Friday, February 4, 2011

Do's and Don'ts of Texting

Do's and Don'ts of Texting
by Carly Milne



Combine the convenience of a cell-phone call with the privacy of an email, and there you have the latest, greatest way to keep in touch with someone you like: texting. These days, nearly everyone’s exchanging mini-missives with his or her amour. That said, there’s a right way and a wrong way to get your message through — and while texting has cultivated many a relationship, an equal number have foundered because the texters didn’t adhere to a few simple rules. Follow these helpful tips, however, and they’ll turn you into a texting expert in no time, not to mention aid in cultivating some warm-and-fuzzy feelings between you and your intended.

Do text on noteworthy occasions
Texts are a great way to let the object of your affections know that he or she is on your mind — especially when a response isn’t really required. “One text-worthy occasion is the morning after a great date,” says Regina Lynn, author of The Sexual Revolution 2.0. “A text saying, ‘I had a great time last night’ or ‘Thinking of you’ is less intrusive than a phone call but very sweet.” Other prime texting times would be if your date has mentioned an important upcoming meeting or event. Sending a quick “Good luck at your meeting; you’ll do great!” beforehand or a “Hope your interview went well — looking forward to hearing about it” afterward are the equivalent of little love darts into your honey’s heart. Keep ’em coming!

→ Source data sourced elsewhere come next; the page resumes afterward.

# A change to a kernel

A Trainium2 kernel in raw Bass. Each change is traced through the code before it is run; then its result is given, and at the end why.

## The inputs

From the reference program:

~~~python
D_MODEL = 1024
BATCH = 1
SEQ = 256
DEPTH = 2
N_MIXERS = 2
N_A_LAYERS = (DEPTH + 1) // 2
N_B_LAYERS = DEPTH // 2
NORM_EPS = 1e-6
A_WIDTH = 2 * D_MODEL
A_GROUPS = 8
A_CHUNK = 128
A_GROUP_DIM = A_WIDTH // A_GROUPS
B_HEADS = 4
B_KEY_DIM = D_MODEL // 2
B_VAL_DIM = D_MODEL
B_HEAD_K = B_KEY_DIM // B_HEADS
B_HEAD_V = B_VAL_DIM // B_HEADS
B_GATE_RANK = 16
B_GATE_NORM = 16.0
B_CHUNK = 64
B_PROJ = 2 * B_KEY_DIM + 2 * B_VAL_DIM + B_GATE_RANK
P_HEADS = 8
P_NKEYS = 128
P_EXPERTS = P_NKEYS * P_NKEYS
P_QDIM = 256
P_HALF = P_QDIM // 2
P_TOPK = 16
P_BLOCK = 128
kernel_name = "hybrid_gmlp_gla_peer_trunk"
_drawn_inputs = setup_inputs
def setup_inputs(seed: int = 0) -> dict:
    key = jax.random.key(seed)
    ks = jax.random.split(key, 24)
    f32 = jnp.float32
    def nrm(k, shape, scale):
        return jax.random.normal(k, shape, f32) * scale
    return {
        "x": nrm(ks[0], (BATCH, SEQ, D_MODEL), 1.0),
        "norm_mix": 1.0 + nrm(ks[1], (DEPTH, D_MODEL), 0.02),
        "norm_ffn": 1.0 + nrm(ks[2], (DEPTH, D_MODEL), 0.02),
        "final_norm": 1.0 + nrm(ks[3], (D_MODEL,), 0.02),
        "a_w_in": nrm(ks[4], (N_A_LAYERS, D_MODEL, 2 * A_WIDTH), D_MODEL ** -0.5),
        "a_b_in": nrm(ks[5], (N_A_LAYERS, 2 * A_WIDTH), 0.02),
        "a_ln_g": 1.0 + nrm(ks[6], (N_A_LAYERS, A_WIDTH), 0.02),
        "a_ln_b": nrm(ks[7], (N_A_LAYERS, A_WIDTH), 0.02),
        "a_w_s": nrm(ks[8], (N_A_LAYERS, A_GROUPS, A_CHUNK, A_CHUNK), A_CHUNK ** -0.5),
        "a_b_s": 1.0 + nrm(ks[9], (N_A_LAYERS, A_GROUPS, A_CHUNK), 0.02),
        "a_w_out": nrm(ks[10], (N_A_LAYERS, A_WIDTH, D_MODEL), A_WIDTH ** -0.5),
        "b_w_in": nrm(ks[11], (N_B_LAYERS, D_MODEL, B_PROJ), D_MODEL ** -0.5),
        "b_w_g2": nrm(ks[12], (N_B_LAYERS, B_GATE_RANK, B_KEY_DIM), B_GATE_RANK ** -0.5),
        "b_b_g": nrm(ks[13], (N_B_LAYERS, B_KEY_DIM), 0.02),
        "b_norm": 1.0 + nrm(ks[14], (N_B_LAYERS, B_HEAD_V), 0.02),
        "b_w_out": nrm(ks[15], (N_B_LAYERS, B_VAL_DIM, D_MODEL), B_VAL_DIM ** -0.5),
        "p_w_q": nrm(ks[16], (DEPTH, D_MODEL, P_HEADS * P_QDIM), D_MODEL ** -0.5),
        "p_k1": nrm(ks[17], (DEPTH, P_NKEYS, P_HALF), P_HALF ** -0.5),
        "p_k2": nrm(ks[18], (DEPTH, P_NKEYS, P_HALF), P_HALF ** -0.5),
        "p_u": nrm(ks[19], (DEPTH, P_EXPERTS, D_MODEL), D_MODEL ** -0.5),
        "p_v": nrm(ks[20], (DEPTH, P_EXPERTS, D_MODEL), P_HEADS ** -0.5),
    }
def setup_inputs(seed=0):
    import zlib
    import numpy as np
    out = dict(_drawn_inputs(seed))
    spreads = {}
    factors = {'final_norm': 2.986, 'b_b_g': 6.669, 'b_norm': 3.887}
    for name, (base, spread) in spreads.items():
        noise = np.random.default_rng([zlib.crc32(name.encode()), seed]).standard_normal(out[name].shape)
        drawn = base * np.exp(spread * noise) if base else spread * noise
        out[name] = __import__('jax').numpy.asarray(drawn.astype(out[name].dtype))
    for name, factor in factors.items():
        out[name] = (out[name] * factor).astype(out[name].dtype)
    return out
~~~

Don’t text when a phone call would be better
Though it can get addictive, having endless and lengthy text conversations in place of voice-to-voice action is a bad idea. Why? It’s all about making that human connection. “Texting is OK for simple exchanges of information — meet me here, see you there — but I want to hear my girl say hi,” notes Adam Dreyfus, 37, of New Canaan, CT. “I was dating a woman who texted me all the time, but it wasn’t the same as being at work, stressed out and behind schedule, then hearing the phone ring and hearing her voice. Just a simple ‘hi’ can make everything right in the universe.” So if it’s been a number of days since you’ve spoken to each other, consider picking up the phone to remind your sweetie what you sound like. Also keep in mind that texting can often be more cumbersome and time-consuming than a phone call, so before you compose your text, ask yourself: Would a phone allow us to hash out our plans more quickly? If so, save yourself (and your date) the trouble and use the phone.

Do flirt with caution
Nothing can break up a mundane work day better than a few texted sweet nothings… but if you’re thinking of steaming things up, proceed with caution. It’s all too easy to risk offending the recipient with a message that’s a little too titillating, too soon. “You shouldn’t start with dirty words. Some people do not want to see certain words on their phones,” warns Lynn. “I would begin with some general flirting — I want to kiss you, or something similar — and see what the other person says back.” If the recipient responds in kind and even escalates (example: asking questions like, “What else did you like about last night?” are an obvious welcome sign), feel free to up the ante slightly, with racier confessions. In short, before you dig into full-on dirty talk, you should pave the way with numerous texts that make it clear this is the direction you’re going and that the recipient is fine hearing them.

Don’t text at odd hours
Just as you wouldn’t call at all hours of the night, you should not text anyone then, either. “Always be sensitive to what the person is likely to be doing,” says Lynn. “For example, don’t text before 10 a.m. unless you know for sure he or she gets up early and enjoys mornings. Don’t text after 10 p.m. either.” Not only could you wake the person up (cell phones still make sound when they receive a text), even if your date’s cell is turned off, he or she can still see you texted at 3 a.m. — and that makes you look inconsiderate, needy, or just plain weird.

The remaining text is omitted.